Terry Moran worked for ABC for many years, a top-notch reporter.  He was on Charlie Sykes' podcast this morning on YouTube, and I watched the entire interview.  Moran was fired by ABC on June 8th of this year for placing on Twitter (or X) the following:

"The thing about Stephen Miller is not that he is the brains behind Trumpism. Yes, he is one of the people who conceptualizes the impulses of the Trumpist movement and translates them into policy. But that's not what's interesting about Miller.  t's not brains. It's bile. Miller is a man who is richly endowed with the capacity for hatred. He's a world-class hater. You can see this just by looking at him because you can see that his hatreds are his spiritual nourishment. He eats his hate.

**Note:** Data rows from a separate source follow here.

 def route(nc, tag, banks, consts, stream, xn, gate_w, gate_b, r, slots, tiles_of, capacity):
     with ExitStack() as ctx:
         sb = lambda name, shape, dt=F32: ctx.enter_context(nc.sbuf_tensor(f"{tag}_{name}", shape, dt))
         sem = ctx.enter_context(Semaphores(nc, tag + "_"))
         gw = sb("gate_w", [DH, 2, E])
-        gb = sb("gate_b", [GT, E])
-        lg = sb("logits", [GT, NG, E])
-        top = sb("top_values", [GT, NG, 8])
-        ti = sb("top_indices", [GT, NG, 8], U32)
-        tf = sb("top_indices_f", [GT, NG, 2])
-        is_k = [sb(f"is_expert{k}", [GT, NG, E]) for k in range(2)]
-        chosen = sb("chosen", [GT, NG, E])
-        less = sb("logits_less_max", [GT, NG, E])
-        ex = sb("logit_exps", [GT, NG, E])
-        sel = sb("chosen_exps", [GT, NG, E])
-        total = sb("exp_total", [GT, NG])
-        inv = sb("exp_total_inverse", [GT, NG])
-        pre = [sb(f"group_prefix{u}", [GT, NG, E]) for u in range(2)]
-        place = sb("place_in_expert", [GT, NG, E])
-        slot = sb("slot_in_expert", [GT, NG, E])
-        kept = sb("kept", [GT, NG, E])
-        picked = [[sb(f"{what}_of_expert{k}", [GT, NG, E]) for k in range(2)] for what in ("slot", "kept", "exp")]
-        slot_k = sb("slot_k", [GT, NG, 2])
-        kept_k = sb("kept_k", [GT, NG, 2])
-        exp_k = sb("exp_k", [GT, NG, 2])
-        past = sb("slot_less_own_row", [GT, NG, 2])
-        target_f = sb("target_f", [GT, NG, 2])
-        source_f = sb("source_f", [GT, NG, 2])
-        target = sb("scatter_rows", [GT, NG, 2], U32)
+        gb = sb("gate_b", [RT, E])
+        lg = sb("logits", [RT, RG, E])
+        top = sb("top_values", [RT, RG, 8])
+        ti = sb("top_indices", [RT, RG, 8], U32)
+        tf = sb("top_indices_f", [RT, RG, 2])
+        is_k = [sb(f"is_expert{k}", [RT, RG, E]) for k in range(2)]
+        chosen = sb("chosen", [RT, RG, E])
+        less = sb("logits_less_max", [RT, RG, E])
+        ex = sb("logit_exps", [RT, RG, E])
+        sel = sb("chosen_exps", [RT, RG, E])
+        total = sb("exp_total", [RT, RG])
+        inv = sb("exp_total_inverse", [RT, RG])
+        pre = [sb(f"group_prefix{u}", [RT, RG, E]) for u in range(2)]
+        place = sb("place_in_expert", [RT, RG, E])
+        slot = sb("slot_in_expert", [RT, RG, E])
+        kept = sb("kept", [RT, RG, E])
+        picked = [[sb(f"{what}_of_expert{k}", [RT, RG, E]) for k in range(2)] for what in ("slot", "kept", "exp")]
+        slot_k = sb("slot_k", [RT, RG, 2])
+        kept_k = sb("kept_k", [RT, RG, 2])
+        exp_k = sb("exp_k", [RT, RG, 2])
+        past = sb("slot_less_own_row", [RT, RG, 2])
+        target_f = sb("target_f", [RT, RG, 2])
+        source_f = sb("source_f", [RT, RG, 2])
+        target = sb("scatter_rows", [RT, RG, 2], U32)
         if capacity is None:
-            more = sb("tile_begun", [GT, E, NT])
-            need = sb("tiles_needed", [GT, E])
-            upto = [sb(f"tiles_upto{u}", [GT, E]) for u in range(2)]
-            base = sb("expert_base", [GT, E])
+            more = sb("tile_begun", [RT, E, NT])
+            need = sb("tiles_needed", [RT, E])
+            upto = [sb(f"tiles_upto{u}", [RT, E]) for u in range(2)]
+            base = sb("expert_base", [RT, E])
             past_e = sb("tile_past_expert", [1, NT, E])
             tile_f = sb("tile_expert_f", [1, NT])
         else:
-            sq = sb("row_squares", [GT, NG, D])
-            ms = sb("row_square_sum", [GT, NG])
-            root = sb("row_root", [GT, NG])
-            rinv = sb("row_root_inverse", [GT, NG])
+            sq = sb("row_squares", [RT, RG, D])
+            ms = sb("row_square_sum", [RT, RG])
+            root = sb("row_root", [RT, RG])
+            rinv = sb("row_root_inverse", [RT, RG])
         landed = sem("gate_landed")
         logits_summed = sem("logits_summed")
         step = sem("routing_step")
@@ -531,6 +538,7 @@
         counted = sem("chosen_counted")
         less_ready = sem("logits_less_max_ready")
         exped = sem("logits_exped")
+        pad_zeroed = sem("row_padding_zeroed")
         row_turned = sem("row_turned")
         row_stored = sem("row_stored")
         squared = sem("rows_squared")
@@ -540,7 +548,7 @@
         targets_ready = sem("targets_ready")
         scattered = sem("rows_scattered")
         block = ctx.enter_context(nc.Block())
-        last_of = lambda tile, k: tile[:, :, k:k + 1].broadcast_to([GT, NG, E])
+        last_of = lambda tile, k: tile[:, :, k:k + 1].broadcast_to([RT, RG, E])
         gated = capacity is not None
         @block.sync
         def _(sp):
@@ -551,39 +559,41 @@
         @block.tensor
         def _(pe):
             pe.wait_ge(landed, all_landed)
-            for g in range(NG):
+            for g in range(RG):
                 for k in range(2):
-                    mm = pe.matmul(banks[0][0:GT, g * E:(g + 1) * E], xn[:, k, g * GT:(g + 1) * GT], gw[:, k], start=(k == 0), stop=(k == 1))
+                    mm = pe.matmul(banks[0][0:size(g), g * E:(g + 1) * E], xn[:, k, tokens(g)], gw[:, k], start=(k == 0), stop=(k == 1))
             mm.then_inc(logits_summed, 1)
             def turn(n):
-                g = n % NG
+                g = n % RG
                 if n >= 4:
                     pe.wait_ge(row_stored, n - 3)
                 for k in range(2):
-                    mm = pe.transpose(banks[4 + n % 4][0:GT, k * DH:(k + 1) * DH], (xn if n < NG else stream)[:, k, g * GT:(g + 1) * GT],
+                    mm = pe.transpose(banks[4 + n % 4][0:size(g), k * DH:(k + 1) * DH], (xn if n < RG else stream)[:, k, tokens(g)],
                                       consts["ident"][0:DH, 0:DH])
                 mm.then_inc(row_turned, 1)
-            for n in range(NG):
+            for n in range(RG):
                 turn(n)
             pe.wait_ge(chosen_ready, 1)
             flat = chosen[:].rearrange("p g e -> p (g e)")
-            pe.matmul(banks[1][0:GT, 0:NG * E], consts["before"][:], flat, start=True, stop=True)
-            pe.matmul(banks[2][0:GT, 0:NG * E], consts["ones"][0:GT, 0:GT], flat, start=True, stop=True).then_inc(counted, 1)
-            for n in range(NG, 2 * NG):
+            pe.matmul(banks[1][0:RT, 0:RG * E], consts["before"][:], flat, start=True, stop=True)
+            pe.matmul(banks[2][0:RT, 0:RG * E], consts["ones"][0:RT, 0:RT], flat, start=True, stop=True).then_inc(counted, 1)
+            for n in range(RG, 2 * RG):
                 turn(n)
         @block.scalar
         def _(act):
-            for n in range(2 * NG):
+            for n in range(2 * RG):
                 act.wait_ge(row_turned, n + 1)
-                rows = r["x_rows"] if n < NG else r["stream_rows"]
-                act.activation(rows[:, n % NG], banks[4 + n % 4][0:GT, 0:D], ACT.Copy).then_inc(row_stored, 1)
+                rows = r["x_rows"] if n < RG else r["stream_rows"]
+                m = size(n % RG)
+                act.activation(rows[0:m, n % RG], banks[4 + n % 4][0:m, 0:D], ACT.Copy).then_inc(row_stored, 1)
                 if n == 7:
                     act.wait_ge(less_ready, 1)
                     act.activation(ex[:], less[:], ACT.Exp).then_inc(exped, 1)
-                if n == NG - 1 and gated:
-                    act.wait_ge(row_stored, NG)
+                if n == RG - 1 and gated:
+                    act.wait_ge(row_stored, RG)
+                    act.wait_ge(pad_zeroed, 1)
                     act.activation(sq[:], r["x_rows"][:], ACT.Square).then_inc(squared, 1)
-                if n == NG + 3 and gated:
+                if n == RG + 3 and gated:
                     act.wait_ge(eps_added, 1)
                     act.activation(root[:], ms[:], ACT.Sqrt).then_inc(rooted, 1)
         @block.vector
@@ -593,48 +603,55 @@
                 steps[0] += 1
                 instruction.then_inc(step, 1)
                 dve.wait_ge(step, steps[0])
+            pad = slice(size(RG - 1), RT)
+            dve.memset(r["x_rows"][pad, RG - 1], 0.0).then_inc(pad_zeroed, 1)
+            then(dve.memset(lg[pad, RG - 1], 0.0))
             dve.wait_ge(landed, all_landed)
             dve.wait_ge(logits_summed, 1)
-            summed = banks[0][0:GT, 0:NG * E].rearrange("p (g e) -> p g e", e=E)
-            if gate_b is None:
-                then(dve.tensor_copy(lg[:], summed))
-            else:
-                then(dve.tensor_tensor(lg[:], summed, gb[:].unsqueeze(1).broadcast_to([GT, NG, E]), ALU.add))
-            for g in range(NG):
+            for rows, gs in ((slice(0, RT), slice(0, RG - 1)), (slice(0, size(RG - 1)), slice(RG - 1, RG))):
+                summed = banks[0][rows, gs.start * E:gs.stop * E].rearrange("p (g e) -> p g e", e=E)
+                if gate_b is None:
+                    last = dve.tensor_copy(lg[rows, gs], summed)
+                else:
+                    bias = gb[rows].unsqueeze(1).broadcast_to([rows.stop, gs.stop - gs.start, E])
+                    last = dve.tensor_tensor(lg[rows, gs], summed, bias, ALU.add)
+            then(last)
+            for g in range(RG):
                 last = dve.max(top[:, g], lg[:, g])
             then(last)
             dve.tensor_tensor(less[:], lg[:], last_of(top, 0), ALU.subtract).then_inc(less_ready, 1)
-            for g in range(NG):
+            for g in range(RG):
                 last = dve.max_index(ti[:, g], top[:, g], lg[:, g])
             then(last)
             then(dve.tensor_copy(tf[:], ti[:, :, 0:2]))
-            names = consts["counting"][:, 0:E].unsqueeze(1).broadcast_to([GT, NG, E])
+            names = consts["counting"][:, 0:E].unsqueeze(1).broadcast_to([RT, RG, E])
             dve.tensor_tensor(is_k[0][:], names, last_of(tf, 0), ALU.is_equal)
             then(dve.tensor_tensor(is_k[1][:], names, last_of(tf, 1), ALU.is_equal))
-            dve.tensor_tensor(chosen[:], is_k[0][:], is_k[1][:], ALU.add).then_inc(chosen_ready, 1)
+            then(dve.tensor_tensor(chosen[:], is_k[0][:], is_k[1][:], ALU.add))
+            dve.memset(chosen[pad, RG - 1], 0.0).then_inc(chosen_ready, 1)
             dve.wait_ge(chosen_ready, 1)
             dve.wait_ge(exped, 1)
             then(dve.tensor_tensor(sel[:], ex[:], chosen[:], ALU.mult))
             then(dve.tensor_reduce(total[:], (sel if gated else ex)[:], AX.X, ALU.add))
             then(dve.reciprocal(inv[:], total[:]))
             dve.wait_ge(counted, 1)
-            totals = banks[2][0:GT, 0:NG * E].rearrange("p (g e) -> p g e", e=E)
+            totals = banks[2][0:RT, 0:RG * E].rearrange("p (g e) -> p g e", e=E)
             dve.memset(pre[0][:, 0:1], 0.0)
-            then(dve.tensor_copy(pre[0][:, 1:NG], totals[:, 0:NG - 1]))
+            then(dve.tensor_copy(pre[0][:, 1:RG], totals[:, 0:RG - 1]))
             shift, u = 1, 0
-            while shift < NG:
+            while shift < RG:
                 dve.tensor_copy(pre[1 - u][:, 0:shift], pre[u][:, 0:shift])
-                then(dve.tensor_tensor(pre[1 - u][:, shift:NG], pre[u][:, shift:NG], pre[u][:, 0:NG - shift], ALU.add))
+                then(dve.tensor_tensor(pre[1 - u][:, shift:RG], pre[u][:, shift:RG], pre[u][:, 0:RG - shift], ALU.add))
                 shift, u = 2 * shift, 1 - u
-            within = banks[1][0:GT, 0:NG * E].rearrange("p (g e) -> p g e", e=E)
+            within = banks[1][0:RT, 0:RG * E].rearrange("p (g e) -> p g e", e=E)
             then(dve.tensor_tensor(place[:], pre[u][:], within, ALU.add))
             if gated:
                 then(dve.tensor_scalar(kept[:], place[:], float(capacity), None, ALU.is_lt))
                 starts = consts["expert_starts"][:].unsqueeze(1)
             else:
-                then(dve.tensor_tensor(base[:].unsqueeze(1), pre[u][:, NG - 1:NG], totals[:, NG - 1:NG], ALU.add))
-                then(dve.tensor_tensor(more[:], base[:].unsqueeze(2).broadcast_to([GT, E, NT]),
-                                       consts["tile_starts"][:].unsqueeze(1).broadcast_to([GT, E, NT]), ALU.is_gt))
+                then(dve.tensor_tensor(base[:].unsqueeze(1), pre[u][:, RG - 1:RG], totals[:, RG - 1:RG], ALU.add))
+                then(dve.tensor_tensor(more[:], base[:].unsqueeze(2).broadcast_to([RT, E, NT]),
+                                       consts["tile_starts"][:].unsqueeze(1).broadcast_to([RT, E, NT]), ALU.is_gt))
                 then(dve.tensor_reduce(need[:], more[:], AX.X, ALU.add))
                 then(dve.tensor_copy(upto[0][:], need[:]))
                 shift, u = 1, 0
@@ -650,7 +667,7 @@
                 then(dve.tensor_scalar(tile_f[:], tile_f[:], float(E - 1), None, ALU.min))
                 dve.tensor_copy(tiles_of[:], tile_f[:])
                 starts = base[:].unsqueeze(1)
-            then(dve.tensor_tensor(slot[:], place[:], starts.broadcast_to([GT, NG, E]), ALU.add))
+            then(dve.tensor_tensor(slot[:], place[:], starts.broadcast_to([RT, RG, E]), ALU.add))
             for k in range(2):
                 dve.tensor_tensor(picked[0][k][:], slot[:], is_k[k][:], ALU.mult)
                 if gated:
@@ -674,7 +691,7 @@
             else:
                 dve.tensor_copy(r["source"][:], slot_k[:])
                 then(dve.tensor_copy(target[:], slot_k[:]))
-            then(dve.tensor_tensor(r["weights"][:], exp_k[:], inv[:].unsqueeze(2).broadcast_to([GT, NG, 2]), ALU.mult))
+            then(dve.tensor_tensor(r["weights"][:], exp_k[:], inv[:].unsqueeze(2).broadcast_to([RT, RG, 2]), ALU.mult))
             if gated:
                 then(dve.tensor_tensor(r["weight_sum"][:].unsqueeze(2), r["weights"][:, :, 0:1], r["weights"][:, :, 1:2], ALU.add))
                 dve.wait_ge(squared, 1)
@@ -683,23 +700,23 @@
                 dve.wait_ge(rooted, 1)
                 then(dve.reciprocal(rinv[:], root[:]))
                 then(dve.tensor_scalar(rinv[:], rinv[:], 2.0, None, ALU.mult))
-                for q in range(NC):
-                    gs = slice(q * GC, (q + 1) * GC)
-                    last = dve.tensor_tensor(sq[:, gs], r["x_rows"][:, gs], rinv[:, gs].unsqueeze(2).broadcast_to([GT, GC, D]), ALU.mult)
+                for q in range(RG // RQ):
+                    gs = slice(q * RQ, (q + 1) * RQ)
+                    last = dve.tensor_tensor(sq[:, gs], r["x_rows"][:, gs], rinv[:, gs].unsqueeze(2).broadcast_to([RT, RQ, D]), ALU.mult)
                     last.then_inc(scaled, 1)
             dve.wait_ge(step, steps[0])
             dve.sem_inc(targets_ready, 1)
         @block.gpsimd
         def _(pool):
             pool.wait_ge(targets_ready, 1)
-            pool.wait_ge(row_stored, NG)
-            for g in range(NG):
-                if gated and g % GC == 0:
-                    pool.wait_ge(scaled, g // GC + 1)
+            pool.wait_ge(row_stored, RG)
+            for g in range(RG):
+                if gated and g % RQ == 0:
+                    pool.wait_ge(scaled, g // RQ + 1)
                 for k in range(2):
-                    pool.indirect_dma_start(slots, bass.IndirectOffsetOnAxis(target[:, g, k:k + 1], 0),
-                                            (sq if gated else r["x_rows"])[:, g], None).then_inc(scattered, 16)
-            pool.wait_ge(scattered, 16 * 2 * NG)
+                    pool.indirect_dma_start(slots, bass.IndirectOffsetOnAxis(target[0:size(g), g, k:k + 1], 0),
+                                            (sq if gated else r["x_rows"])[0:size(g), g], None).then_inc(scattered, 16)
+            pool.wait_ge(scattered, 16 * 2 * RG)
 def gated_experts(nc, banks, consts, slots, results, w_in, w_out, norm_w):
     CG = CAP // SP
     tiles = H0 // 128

Trump is a world-class hater. But his hatred is only a means to an end, and that end his his own glorification [sic]. That's his spiritual nourishment." 

Moran's tweet was impolitic and unwise, but true.  We can see Miller's world-class hatred just by looking at him. 

Text exchange with LOA:

On Sunday, November 23, 2025 at 07:31:42 PM CST, Lawrence Anderson wrote:

Did you see the “60 Minutes” episode on Russian war crimes tonight? If not, take a look. Don’t know where or when, but some day those assholes are gonna answer.. Just hope our uniform guys aren’t standing there with them. 

On Nov 24, 2025, at 5:38 PM, Charles Clausen wrote:

I missed it but will try to find it.  Those Russian military folk are pretty nasty.  I'm recalling how at the end of WWII, the Germans were desperate to do anything to keep from falling into the hands of the Russians.  I'm thinking too of a former Marine I med years ago who had gove back to Vietnam after the war.  He told me the Vietnamese loved the American tourists, but hated Russians.  Go figure.  . . . . .  I see Hegseth and his apparatchiks are trying to go after Mark Kelly for that 'unlawful orders' video.  I hope nothing comes of it, but I wish Kelly and the others hadn't made the video.  Trying to figure out what orders are lawful and which are unlawful can be a near-impossible job even in good circumstances.  My hunch is that when a Marine decides not to obey an order that seems wrong, it's not based on any legal analysis or judgment, but on the Marine learned at home, in church, or in Sunday school.  It's based more on notions of personal sin and morality than on "unlawfulness."  . . . . . If I don't see or hear from you again before Thursday, I wish you and Jan and all your dear ones a blessed Thanksgiving.  I'm thankful for our long friendship and for introducing me to your terrific wife.  She's a treasure.  So are you.

awrence Anderson

To:  me

Mon, Nov 24 at 5:41 PM

    Thanks, Buddy. Have a nice Thanksgiving too.  S/F

Charles Clausen

To:  Lawrence

And, BTW, the Japanese were arguably worse than the Germans when it came to war crimes against civilians, witness the Rape of Nanking (or Nanjing).